Abdulkarim Al-Sultan

Personal information
- Full name: Abdulkarim Saud Sultan Al Sulaiman
- Date of birth: June 24, 2000 (age 24)
- Place of birth: Saudi Arabia
- Height: 1.83 m (6 ft 0 in)
- Position(s): Centre-back

Team information
- Current team: Al-Tai
- Number: 4

Youth career
- Al-Tai

Senior career*
- Years: Team / Apps / (Gls)
- 2020–: Al-Tai / 45 / (0)

International career
- 2022: Saudi Arabia U23

= Abdulkarim Al-Sultan =

Saudi Arabian footballer

Abdulkarim Al-Sultan (عبدالكريم السلطان; born 24 June 2000) is a Saudi Arabian professional footballer who plays as a centre-back for Pro League side Al-Tai.

==Club career==
Al-Sultan started his career at Al-Tai.

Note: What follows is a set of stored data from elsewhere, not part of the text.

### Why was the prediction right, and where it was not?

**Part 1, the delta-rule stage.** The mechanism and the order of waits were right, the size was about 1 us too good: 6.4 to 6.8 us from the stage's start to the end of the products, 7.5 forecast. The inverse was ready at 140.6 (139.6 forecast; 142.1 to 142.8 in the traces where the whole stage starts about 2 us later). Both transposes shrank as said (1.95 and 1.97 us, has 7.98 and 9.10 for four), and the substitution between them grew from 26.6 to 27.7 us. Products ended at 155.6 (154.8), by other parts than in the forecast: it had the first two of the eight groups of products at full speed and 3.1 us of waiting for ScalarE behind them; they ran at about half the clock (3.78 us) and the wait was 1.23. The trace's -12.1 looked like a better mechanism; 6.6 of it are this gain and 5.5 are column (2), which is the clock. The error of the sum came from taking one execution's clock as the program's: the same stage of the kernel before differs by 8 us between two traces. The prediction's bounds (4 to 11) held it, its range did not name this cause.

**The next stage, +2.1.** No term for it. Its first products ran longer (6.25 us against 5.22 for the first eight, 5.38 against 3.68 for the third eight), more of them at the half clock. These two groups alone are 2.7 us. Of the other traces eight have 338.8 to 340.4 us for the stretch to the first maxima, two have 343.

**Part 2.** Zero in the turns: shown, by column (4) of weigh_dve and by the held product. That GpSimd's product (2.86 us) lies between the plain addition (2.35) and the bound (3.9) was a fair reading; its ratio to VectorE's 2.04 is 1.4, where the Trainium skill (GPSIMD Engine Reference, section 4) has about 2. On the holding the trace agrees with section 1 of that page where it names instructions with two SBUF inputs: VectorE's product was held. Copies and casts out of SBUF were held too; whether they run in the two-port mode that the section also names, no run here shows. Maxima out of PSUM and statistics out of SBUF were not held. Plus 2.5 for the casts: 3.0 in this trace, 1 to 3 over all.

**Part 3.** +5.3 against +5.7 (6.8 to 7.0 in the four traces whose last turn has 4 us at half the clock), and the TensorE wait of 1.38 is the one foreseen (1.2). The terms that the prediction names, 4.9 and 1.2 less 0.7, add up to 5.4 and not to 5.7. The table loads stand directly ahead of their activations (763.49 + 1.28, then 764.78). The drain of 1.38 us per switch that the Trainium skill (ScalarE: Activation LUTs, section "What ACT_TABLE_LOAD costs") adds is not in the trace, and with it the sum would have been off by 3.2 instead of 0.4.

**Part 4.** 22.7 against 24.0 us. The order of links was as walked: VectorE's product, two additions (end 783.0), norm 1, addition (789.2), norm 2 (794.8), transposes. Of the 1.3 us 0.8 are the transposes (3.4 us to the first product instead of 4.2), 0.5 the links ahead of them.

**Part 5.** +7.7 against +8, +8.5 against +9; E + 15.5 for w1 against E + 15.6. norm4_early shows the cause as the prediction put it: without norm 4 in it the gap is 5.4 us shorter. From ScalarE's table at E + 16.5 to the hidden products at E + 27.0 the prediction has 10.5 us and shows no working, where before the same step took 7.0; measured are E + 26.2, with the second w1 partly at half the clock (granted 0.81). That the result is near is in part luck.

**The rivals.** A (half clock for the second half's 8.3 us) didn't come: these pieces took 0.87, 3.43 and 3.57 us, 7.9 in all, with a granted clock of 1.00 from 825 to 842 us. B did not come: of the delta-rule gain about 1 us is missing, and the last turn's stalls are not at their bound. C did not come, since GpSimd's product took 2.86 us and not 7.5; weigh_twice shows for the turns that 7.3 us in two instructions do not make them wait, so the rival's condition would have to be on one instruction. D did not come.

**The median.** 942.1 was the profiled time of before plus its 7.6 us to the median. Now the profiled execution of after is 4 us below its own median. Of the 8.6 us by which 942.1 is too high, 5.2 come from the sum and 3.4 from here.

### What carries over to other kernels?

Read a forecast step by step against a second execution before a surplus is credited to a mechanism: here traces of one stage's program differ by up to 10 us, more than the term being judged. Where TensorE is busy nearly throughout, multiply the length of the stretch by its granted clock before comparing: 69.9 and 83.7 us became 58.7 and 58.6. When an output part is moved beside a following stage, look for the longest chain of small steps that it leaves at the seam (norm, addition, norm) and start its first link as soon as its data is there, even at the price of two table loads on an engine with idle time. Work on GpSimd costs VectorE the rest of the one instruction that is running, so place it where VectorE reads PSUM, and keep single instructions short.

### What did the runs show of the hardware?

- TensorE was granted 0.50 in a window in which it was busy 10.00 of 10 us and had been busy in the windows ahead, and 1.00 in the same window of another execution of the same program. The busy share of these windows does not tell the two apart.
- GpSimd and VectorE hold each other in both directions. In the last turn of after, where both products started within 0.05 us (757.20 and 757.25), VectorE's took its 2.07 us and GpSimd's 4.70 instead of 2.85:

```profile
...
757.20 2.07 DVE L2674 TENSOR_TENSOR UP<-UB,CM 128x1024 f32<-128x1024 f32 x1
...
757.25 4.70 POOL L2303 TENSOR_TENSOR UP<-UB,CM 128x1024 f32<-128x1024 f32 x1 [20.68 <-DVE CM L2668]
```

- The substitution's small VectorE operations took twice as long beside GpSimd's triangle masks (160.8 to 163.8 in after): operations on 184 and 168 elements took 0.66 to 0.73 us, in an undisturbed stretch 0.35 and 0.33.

He was promoted to the first team during the 2019–20 season after the season resumed following the COVID-19 pandemic. In the 2020–21 season, Al-Sultan was part of the squad that earned promotion to the Pro League for the first time since 2008. He made his Pro League debut on 27 November 2021 by starting the league match against Al-Ittihad.